---- Source records

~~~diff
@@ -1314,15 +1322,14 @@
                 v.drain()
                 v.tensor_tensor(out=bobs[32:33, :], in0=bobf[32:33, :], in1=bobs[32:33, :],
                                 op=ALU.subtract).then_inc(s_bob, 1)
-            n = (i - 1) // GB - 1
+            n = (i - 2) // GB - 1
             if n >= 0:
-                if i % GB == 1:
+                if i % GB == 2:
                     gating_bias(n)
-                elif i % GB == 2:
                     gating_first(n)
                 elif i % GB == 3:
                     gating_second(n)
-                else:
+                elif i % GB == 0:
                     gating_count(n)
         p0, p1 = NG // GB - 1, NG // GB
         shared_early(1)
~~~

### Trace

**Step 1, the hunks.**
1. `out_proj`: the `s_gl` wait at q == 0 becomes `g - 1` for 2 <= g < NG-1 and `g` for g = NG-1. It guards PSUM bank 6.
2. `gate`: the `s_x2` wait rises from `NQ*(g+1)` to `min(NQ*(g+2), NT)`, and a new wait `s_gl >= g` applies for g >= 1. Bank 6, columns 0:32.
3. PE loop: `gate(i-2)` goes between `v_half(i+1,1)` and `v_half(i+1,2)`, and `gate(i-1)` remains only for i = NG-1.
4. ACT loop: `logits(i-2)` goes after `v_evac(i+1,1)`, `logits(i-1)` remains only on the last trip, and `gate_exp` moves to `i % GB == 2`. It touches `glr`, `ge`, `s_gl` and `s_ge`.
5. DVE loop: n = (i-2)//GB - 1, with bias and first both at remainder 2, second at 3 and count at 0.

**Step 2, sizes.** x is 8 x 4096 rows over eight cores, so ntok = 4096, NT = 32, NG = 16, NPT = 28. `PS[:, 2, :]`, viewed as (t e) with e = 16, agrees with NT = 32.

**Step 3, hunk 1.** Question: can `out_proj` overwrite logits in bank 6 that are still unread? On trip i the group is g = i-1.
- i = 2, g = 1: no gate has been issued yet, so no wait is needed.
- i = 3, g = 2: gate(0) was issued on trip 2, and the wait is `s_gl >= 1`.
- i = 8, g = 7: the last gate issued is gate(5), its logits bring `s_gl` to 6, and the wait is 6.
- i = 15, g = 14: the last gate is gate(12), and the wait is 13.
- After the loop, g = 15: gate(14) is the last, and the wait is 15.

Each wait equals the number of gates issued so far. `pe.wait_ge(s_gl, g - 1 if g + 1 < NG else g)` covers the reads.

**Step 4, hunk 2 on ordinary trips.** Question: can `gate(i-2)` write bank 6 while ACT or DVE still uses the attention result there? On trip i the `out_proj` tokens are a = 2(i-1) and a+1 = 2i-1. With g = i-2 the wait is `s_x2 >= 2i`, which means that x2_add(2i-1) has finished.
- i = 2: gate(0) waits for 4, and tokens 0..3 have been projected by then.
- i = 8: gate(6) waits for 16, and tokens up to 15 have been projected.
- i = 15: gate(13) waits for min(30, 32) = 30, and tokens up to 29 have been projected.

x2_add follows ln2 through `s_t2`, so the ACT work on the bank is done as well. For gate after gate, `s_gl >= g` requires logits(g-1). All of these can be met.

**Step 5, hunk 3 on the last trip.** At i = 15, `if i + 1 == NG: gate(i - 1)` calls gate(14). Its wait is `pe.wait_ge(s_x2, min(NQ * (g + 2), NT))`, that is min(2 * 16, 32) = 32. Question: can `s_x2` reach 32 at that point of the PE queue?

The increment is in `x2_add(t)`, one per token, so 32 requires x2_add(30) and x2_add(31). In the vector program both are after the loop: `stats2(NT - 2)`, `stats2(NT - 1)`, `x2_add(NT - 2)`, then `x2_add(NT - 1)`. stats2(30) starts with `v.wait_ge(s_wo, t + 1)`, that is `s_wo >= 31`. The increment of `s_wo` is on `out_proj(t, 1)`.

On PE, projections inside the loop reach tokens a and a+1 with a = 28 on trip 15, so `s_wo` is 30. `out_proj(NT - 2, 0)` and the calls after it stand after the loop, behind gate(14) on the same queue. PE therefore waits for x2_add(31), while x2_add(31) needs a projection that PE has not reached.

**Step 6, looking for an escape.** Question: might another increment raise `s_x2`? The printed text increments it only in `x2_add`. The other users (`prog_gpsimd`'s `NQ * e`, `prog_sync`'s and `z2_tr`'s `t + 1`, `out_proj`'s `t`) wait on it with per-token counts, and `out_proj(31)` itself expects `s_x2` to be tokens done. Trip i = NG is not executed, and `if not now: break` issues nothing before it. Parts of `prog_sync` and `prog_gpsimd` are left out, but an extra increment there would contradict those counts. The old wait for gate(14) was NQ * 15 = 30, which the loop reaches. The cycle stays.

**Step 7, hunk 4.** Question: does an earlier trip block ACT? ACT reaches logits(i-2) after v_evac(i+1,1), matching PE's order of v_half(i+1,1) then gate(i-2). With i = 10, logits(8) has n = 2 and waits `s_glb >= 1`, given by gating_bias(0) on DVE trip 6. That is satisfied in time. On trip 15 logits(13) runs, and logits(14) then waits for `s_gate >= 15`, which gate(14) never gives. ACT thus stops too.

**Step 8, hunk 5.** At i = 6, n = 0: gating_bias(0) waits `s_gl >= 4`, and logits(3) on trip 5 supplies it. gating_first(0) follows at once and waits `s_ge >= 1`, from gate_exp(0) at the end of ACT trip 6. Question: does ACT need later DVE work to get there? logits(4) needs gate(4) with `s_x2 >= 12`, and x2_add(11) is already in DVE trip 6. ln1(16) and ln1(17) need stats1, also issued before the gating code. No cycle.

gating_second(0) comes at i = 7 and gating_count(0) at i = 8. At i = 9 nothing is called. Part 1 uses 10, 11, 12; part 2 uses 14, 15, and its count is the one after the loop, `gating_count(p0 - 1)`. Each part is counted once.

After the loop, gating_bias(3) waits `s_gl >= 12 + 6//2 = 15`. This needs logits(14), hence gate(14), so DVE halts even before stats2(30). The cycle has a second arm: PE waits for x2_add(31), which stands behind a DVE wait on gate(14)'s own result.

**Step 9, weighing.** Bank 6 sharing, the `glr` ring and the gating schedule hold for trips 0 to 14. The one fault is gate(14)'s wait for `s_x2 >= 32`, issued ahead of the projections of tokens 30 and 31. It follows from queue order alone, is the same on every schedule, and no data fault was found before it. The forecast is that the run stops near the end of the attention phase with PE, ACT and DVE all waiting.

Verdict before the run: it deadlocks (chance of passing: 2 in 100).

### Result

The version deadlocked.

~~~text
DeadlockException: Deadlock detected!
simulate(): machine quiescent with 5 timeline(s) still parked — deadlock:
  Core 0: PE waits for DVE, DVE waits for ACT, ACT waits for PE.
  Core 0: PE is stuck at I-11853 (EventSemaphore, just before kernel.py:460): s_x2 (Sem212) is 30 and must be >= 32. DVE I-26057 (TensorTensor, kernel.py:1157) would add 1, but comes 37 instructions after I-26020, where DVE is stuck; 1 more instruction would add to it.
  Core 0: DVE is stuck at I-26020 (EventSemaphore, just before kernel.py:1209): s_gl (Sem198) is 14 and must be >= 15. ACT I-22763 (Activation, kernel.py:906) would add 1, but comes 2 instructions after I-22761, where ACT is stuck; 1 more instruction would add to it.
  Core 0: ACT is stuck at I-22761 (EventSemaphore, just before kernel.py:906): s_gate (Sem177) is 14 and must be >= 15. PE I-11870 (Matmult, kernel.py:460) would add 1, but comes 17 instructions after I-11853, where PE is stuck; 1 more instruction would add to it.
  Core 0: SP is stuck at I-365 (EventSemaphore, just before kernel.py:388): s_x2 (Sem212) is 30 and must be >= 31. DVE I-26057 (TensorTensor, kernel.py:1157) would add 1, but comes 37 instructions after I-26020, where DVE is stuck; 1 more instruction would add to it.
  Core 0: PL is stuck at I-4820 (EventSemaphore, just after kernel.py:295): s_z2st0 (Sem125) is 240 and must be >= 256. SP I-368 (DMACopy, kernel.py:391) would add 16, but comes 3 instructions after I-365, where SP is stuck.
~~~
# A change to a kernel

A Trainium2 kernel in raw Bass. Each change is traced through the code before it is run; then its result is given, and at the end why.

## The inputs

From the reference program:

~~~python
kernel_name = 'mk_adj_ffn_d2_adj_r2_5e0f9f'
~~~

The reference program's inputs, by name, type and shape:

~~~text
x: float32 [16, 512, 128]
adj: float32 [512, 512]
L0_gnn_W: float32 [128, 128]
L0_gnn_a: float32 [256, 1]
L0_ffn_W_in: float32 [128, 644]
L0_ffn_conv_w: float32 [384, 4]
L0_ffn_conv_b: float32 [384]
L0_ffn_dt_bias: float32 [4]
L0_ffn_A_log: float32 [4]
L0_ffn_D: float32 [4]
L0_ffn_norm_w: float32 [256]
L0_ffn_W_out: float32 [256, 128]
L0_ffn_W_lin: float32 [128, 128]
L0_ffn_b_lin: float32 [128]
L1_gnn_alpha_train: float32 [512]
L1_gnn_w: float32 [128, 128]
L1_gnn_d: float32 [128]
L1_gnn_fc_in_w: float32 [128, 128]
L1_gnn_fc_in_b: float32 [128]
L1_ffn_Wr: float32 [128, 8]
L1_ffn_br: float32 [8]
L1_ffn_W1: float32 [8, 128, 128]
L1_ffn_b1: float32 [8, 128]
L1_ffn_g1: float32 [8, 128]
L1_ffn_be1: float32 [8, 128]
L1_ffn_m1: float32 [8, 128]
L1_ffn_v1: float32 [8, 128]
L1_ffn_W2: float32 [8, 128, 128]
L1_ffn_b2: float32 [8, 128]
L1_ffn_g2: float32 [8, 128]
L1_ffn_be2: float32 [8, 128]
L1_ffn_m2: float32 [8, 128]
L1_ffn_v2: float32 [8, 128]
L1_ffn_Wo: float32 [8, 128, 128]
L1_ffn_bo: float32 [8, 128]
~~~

--------

**What this task involves**
In the listing above, find the line with "- After the" and the line with "Each wait equals". Output those two lines and every line between them, exactly as written.

**Exercise output**
- After the loop, g = 15: gate(14) is the last, and the wait is 15.

Each wait equals the number of gates issued so far. `pe.wait_ge(s_gl, g - 1 if g + 1 < NG else g)` covers the reads.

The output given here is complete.